The terrible distress, loss of life, and property damage has only been tempered by the heroism and generosity of the human spirit.
The water covered vast areas of what is a large state. More than 60% of the human population was in some way affected.
Inundation of this magnitude does not happen very often. If it did then the areas subject to inundation would be uninhabitable. People would not have built houses, towns and cities in these places. It would not make any sense.
The catasrophe for Brisbane was a one in 100 year event. It was of a size infrequent in human memory. Consequently such extremes do not feature as significant on our planning horizons.
None of the houses in Brisbane that were inundated up to the rafters existed 200 years ago.

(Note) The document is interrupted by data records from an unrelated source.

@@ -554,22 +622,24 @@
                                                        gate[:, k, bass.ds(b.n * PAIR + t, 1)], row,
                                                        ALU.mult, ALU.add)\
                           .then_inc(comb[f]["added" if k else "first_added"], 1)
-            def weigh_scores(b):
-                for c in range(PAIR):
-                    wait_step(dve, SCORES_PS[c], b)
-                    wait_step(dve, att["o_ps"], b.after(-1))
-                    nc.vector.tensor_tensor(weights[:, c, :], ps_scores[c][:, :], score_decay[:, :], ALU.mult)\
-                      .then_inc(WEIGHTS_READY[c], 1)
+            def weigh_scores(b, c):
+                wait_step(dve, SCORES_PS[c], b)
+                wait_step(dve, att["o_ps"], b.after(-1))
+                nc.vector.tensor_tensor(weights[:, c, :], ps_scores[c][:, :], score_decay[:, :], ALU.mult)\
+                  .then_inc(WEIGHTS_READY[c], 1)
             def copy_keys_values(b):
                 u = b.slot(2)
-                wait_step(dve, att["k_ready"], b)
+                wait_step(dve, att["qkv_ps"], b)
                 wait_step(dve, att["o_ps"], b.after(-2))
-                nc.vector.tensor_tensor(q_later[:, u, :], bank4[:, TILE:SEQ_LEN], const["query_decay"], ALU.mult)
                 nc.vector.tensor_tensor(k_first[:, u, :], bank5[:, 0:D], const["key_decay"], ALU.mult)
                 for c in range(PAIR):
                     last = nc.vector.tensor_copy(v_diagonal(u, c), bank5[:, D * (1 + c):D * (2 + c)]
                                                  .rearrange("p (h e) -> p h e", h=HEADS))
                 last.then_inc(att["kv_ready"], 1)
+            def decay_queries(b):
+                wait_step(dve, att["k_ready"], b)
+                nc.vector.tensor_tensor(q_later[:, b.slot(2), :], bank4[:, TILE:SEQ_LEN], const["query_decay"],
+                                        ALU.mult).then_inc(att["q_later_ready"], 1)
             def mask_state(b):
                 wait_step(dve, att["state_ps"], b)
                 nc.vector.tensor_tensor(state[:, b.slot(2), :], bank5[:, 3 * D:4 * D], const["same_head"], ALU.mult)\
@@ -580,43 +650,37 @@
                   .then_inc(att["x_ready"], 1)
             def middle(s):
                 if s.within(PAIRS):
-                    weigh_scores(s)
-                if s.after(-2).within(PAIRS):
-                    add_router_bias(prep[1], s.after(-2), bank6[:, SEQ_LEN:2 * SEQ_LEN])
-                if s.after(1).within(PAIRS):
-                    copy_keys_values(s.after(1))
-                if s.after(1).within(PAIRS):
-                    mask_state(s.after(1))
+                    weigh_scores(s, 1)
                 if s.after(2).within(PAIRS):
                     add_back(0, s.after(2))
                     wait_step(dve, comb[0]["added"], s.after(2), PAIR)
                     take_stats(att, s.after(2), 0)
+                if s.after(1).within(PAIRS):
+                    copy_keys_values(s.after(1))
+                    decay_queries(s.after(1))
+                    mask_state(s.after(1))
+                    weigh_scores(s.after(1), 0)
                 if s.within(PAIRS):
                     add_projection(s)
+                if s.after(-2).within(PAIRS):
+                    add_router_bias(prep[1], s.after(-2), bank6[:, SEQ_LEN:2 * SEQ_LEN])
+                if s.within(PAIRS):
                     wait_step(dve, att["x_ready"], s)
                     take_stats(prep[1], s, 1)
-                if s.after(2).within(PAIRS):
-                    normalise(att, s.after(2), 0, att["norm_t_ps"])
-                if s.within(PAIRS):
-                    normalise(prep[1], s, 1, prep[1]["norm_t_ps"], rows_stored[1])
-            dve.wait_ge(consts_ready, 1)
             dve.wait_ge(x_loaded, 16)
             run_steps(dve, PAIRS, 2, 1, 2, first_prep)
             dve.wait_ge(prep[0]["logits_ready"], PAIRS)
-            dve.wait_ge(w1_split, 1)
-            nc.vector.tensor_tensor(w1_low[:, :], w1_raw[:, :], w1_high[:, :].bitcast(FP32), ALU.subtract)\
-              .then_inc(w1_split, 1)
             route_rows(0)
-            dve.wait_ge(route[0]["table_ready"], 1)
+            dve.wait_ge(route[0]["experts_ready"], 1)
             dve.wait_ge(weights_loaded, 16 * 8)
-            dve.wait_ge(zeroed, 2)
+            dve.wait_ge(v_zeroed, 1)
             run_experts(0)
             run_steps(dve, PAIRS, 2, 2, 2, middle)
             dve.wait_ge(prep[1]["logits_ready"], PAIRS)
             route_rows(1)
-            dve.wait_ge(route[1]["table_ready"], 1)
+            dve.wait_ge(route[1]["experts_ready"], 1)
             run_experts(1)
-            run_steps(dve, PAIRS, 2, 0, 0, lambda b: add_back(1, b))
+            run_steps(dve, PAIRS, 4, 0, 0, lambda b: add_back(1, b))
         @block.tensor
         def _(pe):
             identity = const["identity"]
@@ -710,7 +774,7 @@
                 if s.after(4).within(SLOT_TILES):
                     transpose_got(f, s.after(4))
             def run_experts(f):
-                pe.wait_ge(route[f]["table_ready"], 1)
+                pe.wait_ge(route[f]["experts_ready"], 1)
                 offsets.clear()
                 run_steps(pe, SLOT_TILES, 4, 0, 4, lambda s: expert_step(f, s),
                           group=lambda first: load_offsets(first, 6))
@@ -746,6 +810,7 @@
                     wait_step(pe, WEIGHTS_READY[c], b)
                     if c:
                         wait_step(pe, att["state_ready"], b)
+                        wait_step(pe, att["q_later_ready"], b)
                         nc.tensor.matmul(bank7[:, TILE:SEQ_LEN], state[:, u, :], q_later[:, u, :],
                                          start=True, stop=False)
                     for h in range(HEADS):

However, go back in time and the situation is very different.
Since the first aboriginal peoples arrived in Australia some 50,000 years ago the Brisbane River, the source of the floodwaters, will have overflowed at or more severely than the January 2011 event roughly 500 times.

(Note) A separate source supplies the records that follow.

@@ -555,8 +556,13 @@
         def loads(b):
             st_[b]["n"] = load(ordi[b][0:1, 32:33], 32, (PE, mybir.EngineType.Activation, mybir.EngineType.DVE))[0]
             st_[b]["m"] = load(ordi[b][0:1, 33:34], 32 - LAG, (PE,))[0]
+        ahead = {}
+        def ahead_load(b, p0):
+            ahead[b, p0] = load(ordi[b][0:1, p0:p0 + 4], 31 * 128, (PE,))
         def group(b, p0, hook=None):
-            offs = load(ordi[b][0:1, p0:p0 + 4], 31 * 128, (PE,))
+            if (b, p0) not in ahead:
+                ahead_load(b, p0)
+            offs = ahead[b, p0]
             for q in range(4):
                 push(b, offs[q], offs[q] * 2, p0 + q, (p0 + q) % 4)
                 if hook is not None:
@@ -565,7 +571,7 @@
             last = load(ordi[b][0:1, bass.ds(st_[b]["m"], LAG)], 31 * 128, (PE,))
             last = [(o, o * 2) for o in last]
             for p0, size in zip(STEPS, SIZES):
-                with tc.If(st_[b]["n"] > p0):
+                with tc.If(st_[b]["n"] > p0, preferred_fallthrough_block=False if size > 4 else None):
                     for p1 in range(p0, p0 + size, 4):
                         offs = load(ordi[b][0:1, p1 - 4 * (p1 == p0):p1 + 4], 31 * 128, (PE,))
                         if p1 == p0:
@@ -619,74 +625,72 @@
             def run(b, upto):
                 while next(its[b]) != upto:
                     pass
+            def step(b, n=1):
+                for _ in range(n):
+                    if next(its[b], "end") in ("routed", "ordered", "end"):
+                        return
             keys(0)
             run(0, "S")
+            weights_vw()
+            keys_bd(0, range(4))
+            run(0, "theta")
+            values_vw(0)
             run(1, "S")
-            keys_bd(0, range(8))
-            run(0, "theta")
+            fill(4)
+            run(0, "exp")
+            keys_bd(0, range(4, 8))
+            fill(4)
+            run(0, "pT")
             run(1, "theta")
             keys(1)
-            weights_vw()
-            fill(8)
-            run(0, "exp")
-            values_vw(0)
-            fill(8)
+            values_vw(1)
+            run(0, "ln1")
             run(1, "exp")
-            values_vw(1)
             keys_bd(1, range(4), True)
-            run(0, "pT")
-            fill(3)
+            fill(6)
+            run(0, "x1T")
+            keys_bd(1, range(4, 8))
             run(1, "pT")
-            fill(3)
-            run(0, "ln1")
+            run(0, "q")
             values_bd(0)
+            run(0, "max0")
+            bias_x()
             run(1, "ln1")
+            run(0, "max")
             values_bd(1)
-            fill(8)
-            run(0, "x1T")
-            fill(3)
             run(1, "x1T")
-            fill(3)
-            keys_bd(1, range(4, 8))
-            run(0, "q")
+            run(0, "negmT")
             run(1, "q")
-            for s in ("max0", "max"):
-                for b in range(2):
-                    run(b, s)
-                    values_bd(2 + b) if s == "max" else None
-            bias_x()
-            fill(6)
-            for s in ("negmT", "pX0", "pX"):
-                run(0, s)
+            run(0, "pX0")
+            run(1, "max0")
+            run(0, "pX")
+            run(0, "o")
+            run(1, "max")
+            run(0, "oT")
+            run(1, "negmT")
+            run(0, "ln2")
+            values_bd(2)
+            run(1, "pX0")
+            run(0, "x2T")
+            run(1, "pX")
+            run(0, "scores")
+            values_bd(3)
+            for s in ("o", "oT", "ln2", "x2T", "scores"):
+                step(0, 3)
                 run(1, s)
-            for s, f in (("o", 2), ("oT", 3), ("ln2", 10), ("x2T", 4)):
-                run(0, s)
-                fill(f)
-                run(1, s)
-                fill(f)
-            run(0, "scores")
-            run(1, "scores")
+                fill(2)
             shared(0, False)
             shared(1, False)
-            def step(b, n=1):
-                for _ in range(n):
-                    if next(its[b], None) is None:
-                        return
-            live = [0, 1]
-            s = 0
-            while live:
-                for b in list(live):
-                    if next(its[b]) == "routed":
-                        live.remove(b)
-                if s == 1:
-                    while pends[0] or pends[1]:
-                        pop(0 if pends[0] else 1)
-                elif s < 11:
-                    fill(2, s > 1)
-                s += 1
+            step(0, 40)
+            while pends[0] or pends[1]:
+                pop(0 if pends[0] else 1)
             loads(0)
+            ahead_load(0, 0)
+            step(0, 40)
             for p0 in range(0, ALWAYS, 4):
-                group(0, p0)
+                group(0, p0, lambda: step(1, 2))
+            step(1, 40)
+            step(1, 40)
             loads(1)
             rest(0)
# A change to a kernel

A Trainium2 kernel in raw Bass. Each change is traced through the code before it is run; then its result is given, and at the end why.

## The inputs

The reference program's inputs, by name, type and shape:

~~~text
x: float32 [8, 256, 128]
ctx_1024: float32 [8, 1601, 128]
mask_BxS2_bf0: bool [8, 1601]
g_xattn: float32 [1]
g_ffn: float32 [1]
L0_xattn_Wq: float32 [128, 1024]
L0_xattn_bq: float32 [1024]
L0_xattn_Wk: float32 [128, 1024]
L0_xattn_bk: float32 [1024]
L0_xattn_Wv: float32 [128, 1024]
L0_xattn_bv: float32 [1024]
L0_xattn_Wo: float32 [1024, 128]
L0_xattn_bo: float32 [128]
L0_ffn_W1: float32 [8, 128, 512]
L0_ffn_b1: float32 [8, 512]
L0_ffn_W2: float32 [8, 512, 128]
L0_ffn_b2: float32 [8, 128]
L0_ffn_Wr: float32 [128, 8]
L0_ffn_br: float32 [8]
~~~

No-one is alive who remembers 497 of these events.
Aboriginal oral history perhaps recalls some of those in the past but even this history cannot place 450 of them.

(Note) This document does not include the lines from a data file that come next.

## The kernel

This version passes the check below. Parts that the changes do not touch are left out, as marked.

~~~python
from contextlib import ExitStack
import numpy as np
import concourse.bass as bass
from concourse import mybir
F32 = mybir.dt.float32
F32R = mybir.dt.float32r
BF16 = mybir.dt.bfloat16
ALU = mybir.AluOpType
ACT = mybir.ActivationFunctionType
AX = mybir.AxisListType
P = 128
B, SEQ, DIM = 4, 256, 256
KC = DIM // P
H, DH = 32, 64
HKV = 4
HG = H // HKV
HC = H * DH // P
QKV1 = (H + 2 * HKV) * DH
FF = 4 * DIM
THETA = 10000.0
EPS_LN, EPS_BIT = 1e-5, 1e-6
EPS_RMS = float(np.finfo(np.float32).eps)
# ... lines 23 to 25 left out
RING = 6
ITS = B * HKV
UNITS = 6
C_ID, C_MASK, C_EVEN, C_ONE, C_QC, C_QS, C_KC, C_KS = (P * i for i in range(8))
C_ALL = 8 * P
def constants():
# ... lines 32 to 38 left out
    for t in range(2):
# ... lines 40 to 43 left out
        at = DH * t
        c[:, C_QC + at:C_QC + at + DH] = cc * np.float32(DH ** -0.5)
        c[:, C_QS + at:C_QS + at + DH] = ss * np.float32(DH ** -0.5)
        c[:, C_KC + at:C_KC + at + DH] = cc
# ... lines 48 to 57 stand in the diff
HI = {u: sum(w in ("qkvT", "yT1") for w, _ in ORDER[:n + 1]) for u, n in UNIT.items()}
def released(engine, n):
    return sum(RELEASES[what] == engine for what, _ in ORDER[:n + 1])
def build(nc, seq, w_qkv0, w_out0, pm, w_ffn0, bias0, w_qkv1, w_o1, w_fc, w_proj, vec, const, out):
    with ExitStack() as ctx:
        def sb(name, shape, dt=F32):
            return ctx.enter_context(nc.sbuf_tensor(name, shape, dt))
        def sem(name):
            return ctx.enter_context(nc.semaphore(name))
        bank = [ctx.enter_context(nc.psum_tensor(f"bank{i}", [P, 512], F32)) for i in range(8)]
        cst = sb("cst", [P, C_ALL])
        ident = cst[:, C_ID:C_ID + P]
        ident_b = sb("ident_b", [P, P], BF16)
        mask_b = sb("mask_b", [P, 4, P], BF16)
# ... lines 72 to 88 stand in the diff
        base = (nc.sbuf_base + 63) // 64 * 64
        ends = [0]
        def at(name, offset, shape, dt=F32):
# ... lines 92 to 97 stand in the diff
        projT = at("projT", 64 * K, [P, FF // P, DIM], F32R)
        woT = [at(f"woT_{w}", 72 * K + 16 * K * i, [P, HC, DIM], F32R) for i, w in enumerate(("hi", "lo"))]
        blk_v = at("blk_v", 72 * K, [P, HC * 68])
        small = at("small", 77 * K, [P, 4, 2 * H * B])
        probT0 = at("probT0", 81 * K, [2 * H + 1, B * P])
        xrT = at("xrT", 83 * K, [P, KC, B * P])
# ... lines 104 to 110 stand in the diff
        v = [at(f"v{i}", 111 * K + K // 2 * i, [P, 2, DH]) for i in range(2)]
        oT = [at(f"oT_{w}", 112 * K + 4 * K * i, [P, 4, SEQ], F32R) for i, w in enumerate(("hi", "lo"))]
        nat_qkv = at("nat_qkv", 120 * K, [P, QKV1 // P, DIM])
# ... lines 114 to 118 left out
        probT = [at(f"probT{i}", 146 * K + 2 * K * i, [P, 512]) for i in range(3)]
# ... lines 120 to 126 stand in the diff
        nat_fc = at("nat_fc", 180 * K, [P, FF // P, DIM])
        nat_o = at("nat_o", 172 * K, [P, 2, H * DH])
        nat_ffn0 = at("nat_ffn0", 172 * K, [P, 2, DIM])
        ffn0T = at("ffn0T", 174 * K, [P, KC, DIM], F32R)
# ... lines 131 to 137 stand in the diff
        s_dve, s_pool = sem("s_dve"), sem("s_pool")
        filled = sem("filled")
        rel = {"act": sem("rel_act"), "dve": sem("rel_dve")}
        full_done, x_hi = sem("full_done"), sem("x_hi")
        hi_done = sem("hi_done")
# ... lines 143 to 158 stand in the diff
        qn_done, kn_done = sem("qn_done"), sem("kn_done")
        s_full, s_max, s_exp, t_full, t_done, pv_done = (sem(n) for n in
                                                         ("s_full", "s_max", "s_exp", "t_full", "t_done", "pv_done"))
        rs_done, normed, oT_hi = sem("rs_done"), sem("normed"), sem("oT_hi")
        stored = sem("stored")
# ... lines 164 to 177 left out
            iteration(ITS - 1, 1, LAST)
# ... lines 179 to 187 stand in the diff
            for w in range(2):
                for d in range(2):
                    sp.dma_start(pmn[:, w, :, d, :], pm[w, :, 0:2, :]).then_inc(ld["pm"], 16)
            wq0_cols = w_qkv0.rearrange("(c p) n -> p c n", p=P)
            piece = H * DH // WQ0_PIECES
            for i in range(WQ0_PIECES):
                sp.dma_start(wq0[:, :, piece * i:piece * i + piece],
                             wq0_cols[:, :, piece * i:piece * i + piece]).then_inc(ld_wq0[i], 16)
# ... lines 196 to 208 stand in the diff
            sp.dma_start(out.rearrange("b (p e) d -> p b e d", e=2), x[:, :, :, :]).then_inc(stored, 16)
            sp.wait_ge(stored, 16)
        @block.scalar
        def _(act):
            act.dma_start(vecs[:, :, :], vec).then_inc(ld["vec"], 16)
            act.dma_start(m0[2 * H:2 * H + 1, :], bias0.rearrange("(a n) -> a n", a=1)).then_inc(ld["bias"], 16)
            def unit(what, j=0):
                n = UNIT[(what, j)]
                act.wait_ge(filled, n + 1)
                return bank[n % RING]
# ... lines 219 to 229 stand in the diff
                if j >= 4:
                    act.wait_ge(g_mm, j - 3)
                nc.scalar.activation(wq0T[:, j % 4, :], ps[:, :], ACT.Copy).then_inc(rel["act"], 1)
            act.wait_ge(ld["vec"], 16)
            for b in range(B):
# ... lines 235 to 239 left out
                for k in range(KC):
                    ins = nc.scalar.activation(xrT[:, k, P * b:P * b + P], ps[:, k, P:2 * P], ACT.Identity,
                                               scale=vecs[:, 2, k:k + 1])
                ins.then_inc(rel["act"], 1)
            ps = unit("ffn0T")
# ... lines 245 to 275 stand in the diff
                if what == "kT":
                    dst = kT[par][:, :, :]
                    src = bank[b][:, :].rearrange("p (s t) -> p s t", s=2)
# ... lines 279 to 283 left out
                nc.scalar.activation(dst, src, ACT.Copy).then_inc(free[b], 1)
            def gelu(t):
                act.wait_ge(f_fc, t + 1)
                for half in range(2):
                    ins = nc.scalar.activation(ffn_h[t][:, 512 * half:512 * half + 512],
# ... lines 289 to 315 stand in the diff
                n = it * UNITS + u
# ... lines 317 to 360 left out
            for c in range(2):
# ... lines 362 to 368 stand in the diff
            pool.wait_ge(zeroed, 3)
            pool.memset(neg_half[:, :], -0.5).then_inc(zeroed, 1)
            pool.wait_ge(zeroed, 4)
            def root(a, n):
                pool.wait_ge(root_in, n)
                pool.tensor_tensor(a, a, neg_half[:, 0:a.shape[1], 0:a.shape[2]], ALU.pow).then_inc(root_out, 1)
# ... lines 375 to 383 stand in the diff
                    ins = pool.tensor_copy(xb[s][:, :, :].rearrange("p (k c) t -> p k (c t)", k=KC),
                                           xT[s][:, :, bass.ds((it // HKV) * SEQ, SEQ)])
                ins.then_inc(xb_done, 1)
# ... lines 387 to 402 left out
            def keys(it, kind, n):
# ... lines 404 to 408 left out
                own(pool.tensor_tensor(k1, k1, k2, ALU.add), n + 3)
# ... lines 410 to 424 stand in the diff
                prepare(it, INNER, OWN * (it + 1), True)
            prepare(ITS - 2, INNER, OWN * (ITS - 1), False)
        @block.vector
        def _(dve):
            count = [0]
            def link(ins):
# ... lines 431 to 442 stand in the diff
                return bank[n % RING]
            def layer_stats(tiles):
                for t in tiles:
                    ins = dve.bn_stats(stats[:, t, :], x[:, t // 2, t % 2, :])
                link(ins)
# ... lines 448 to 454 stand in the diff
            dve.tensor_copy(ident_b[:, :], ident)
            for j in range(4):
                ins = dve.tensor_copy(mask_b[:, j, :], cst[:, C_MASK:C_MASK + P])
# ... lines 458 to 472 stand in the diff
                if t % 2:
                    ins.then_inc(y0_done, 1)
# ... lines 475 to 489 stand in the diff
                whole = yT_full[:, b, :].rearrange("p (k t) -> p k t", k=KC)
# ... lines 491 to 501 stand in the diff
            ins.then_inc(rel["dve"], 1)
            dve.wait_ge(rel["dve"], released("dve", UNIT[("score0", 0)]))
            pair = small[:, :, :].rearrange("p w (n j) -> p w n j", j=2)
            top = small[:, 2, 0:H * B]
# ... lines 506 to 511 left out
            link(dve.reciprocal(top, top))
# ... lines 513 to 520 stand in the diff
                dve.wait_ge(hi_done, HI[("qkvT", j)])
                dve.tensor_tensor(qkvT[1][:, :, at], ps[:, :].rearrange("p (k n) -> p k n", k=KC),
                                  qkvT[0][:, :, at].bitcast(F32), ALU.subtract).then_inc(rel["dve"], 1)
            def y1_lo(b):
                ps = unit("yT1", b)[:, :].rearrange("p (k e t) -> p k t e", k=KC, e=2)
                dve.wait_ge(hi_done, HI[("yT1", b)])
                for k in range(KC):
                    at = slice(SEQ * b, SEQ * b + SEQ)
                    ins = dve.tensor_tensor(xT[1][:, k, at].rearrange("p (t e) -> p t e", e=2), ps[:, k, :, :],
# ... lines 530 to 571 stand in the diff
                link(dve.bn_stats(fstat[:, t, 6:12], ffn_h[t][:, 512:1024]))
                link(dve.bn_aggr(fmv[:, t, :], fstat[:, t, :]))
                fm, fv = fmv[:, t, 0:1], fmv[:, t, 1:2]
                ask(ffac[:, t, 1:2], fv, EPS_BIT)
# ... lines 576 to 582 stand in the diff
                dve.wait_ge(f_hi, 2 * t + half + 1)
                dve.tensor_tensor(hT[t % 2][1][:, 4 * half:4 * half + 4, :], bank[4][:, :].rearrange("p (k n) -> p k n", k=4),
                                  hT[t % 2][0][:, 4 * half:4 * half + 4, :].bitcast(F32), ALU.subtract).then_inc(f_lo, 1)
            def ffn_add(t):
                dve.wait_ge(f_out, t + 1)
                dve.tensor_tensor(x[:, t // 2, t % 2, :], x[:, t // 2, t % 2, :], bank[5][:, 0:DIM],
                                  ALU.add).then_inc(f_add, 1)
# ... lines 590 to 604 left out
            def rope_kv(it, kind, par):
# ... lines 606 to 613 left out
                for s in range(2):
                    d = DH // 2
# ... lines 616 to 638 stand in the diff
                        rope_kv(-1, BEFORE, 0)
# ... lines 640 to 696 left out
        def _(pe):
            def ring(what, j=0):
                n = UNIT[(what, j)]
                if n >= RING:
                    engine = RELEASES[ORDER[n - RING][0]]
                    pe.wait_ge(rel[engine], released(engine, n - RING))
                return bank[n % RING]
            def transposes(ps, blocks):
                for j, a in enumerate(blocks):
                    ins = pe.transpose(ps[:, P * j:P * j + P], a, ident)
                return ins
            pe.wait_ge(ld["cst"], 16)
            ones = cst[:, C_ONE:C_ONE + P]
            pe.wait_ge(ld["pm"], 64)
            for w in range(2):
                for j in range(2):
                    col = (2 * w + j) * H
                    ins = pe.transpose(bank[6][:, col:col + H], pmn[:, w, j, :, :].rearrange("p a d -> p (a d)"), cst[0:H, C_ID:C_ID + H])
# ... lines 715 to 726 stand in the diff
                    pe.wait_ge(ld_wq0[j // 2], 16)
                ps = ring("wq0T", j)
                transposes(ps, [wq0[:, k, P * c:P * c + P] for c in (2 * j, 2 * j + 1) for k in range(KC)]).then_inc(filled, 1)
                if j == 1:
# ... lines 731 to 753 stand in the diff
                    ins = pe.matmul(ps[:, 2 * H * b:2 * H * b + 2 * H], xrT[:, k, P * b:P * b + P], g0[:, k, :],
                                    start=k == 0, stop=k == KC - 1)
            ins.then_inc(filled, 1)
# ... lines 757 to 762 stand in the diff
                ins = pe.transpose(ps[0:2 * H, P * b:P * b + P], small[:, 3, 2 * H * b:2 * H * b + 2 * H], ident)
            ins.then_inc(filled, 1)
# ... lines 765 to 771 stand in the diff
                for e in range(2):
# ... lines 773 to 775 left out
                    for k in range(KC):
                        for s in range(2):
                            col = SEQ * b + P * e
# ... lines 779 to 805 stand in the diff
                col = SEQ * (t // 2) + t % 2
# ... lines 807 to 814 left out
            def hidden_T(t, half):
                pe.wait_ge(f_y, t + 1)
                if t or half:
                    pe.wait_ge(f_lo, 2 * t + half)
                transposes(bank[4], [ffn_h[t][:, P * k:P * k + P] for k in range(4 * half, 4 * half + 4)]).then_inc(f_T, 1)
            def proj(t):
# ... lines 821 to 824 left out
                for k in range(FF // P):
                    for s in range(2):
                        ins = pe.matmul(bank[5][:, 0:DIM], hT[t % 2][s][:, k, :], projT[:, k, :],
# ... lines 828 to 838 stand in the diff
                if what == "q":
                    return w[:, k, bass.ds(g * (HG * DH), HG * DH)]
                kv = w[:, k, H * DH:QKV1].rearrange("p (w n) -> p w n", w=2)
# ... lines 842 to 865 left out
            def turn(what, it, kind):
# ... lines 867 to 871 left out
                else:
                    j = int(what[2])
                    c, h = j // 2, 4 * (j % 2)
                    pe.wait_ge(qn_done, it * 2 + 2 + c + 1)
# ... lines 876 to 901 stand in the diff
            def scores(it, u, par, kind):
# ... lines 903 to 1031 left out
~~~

The proximate cause of the January 2011 floods was heavy rainfall over central Queensland, itself a result of an energy balance pattern in the oceans known as La Nina. Cooler than average water in the central and eastern tropical Pacific Ocean results in increased convection over tropical Australia, Papua New Guinea and Indonesia. It is a logical scientific explanation.
Naturally it is easy to conclude that this is a result of global warming even though logic tells us that such events are bound to happen with or without warming. They are just a feature of the severe weather that occurs in the tropics.
We leap to the conclusion that heavier than average rain is climate change in action and maybe it is.
Only a strong La Nina is the cool phase of the El-Nino Southern Oscillation and wet periods over eastern Australia are the norm during this part of the cycle.
Suppose that the frequency of extreme events has increased. Let's say it alters the probability by one half. This means that flood events above 14m in downtown Brisbane now have a one in 50 year chance of occurrence.
This does not mean, of course, that there will be an event in 50 years time. It could happen at any time, tomorrow even. It just means that likelihood of such a large event has increased. It also means that such events will become more frequent.
This shift to one in 50 years might be short enough to change some planning rules, but not enough to relocate a city of 2 million people.
Although wholesale movements of such a scale have been done before, such as when China decided to create dams on major rivers, it is a huge task.
Here is a similar example.
At some point in the future the San Andreas fault will slip. Why? Because the Pacific plate is still colliding with and pushing hard against the North American plate and the fault is the release valve for this build up of pressure. It may slip tomorrow or in 1,000 years time.
All we know is that the last time it moved significantly there was nobody around to record the consequences.
All this means is that there are some things in nature we simply have to accept.
They will happen again.
We can blame climate change if we wish, but even without it there would still be floods in Queensland.
The smart play is to accept what is real and plan accordingly.